Search code examples
pythonelasticsearchmappingelastic-stackelasticsearch-py

How to validate a document against Elasticsearch mapping without indexing it in Python?


I'm working with Elasticsearch in Python and I have a scenario where I want to validate a document against an existing index's mapping before actually sending it for indexing. The goal is to ensure that the document adheres to the expected field types and constraints defined in the mapping.

For example, given the following mapping for a customized index:

"mappings": {
 "properties": {
  "title": { "type": "text" },
  "publish_date": { "type": "date" },
  "views": { "type": "integer"}
 }
}

I want to validate documents like:

{
"title": "Sample Article",
"publish_date": "2023-10-05",
"views": 1234
}

And get feedback if, for instance, views was mistakenly a string instead of an integer.

I'm aware that I could write custom validation logic to achieve this, but I'm looking for a more streamlined solution, possibly a library or tool that can handle this out of the box.
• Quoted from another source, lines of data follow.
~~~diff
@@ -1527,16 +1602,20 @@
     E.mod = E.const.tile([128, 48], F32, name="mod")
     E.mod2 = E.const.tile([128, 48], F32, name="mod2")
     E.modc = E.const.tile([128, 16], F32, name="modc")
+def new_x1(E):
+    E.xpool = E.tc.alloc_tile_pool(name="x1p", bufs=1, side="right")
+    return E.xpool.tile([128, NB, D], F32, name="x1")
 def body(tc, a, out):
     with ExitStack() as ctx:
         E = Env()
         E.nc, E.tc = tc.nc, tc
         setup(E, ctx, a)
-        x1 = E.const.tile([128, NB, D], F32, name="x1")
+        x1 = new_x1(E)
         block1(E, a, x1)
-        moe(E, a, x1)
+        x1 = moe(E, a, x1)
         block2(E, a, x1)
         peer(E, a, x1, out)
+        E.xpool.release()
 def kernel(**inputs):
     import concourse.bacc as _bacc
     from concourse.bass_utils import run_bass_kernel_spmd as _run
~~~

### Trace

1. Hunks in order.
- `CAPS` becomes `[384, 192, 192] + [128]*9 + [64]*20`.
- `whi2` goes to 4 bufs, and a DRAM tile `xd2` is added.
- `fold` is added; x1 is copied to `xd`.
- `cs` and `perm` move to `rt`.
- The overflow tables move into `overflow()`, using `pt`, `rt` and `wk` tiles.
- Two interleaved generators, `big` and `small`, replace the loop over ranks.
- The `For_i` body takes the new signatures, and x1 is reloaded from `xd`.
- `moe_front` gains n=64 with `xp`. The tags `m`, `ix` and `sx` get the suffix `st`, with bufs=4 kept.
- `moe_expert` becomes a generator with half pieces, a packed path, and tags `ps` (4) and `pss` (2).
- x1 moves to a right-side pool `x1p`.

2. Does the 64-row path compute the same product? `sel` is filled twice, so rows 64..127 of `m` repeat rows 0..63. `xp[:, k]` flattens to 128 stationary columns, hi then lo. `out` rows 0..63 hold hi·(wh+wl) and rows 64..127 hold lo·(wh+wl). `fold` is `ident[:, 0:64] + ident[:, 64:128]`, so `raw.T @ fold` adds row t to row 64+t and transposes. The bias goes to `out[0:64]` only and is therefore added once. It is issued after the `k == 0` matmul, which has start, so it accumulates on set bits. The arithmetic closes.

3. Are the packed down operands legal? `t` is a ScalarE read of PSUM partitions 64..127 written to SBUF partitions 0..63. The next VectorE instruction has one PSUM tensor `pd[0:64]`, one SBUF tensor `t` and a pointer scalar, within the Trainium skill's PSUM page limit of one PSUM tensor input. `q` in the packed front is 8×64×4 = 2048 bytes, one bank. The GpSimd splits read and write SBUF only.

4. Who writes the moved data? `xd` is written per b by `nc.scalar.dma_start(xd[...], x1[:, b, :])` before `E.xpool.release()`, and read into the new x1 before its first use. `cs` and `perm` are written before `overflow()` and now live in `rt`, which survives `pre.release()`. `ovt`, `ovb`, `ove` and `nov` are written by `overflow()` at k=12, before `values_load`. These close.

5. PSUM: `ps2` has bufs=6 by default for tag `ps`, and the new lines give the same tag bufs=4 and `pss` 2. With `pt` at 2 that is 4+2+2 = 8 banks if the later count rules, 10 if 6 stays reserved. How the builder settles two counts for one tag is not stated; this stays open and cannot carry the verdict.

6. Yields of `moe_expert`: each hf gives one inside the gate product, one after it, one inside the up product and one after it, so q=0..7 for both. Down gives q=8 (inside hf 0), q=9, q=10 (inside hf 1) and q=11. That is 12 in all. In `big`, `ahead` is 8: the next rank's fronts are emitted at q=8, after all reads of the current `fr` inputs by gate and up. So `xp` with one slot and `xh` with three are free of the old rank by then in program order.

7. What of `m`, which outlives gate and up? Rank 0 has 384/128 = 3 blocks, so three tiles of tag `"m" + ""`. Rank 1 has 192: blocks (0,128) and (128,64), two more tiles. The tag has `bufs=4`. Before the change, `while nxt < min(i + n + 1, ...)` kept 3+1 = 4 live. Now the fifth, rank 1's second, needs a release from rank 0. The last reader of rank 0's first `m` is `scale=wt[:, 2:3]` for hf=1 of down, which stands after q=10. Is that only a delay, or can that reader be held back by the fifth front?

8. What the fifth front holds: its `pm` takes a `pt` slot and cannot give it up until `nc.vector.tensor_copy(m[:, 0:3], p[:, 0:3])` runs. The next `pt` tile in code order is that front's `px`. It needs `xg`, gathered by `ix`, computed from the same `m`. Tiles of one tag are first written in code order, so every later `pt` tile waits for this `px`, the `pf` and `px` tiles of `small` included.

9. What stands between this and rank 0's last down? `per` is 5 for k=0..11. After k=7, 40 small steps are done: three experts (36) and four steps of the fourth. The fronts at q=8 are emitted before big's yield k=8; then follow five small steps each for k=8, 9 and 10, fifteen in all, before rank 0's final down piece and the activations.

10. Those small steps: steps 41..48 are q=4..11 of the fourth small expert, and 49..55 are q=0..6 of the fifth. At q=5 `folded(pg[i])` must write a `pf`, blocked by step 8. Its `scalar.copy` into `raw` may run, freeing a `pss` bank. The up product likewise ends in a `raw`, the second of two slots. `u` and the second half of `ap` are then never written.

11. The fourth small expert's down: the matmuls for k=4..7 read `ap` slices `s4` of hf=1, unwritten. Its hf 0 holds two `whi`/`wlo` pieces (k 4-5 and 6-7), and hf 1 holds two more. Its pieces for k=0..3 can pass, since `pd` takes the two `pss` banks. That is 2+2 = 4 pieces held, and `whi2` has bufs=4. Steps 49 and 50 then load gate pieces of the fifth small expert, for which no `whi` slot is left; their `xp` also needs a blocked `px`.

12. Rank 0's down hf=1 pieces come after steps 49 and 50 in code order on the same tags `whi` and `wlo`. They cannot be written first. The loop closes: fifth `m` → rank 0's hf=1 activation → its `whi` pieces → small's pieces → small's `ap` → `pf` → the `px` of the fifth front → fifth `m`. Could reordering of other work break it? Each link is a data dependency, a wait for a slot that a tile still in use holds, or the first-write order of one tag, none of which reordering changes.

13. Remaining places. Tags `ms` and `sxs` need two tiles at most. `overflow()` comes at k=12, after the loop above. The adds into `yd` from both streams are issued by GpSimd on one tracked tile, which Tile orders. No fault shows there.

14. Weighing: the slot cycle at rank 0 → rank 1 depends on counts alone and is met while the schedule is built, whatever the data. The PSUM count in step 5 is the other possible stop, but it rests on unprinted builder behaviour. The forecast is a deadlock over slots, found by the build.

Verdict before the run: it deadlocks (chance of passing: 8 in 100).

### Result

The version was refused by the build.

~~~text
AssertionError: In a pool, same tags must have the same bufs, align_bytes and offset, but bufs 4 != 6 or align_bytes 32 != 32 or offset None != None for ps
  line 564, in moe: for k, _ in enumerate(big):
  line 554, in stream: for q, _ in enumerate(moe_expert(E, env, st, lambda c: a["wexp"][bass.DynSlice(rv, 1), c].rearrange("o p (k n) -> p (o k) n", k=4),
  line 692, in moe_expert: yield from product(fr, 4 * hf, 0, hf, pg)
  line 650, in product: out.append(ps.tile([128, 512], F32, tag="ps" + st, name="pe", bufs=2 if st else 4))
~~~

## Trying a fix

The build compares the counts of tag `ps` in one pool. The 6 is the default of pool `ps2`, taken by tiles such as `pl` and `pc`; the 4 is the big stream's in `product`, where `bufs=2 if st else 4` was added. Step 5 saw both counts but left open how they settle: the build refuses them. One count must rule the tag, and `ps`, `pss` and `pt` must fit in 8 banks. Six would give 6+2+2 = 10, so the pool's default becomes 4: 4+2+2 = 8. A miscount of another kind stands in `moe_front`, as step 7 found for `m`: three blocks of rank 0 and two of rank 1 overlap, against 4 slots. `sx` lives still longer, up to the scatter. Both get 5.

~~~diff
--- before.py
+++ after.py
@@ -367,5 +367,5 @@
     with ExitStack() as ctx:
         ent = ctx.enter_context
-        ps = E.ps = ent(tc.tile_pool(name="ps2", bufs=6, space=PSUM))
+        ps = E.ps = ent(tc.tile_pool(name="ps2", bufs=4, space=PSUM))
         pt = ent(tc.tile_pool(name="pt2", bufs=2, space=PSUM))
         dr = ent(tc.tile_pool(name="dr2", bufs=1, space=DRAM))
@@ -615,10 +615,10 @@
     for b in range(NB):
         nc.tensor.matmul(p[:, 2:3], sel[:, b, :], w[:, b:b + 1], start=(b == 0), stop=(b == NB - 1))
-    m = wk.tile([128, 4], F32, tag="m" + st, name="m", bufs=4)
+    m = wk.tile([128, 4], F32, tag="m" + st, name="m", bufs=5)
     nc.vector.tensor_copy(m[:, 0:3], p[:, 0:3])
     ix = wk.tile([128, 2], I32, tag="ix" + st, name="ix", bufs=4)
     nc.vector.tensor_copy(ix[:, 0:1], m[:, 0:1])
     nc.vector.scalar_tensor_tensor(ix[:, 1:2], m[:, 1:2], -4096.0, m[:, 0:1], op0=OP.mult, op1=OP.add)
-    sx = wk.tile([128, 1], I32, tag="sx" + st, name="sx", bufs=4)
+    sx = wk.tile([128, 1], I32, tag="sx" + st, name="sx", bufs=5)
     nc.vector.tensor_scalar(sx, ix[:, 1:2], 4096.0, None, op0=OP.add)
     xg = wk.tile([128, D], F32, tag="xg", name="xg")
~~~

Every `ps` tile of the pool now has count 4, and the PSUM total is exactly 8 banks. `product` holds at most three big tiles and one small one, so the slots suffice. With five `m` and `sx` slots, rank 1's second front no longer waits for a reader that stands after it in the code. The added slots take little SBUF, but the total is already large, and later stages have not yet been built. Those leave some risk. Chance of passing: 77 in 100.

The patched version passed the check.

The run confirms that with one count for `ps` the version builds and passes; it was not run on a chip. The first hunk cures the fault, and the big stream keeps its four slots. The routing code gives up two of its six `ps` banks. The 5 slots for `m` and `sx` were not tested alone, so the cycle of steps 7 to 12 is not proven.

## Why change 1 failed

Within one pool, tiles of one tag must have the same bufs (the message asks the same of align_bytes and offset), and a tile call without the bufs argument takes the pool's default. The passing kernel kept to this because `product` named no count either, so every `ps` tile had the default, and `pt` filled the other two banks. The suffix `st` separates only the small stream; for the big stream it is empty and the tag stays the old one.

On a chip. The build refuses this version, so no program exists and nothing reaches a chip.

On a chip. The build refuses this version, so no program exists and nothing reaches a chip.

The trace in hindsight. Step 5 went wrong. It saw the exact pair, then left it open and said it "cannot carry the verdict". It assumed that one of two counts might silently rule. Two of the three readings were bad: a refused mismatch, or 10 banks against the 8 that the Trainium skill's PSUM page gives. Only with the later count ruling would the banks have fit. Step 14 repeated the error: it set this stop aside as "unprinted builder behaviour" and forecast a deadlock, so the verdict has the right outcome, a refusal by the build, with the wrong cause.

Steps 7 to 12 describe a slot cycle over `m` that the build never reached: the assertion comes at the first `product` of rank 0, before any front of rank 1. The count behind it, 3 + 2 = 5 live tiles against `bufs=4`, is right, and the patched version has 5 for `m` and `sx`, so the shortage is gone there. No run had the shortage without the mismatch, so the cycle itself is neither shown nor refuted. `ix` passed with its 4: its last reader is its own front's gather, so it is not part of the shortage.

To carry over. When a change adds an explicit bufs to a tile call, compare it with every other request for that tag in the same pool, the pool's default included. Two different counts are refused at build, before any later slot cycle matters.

Has anyone come across a Python library or tool that offers this functionality? Or is there a recommended approach to achieve this without manually parsing the mapping and validating each field?


Solution

  • You probably don't want to have to manage your index mapping in Elasticsearch on one side and "copy/paste" the same rules in your Python code on the other side. That's doomed to failure over the long term!

    You might be looking for something like Pydantic (intro article) which allows you to drive your index mapping creation directly from your Python code validation rules.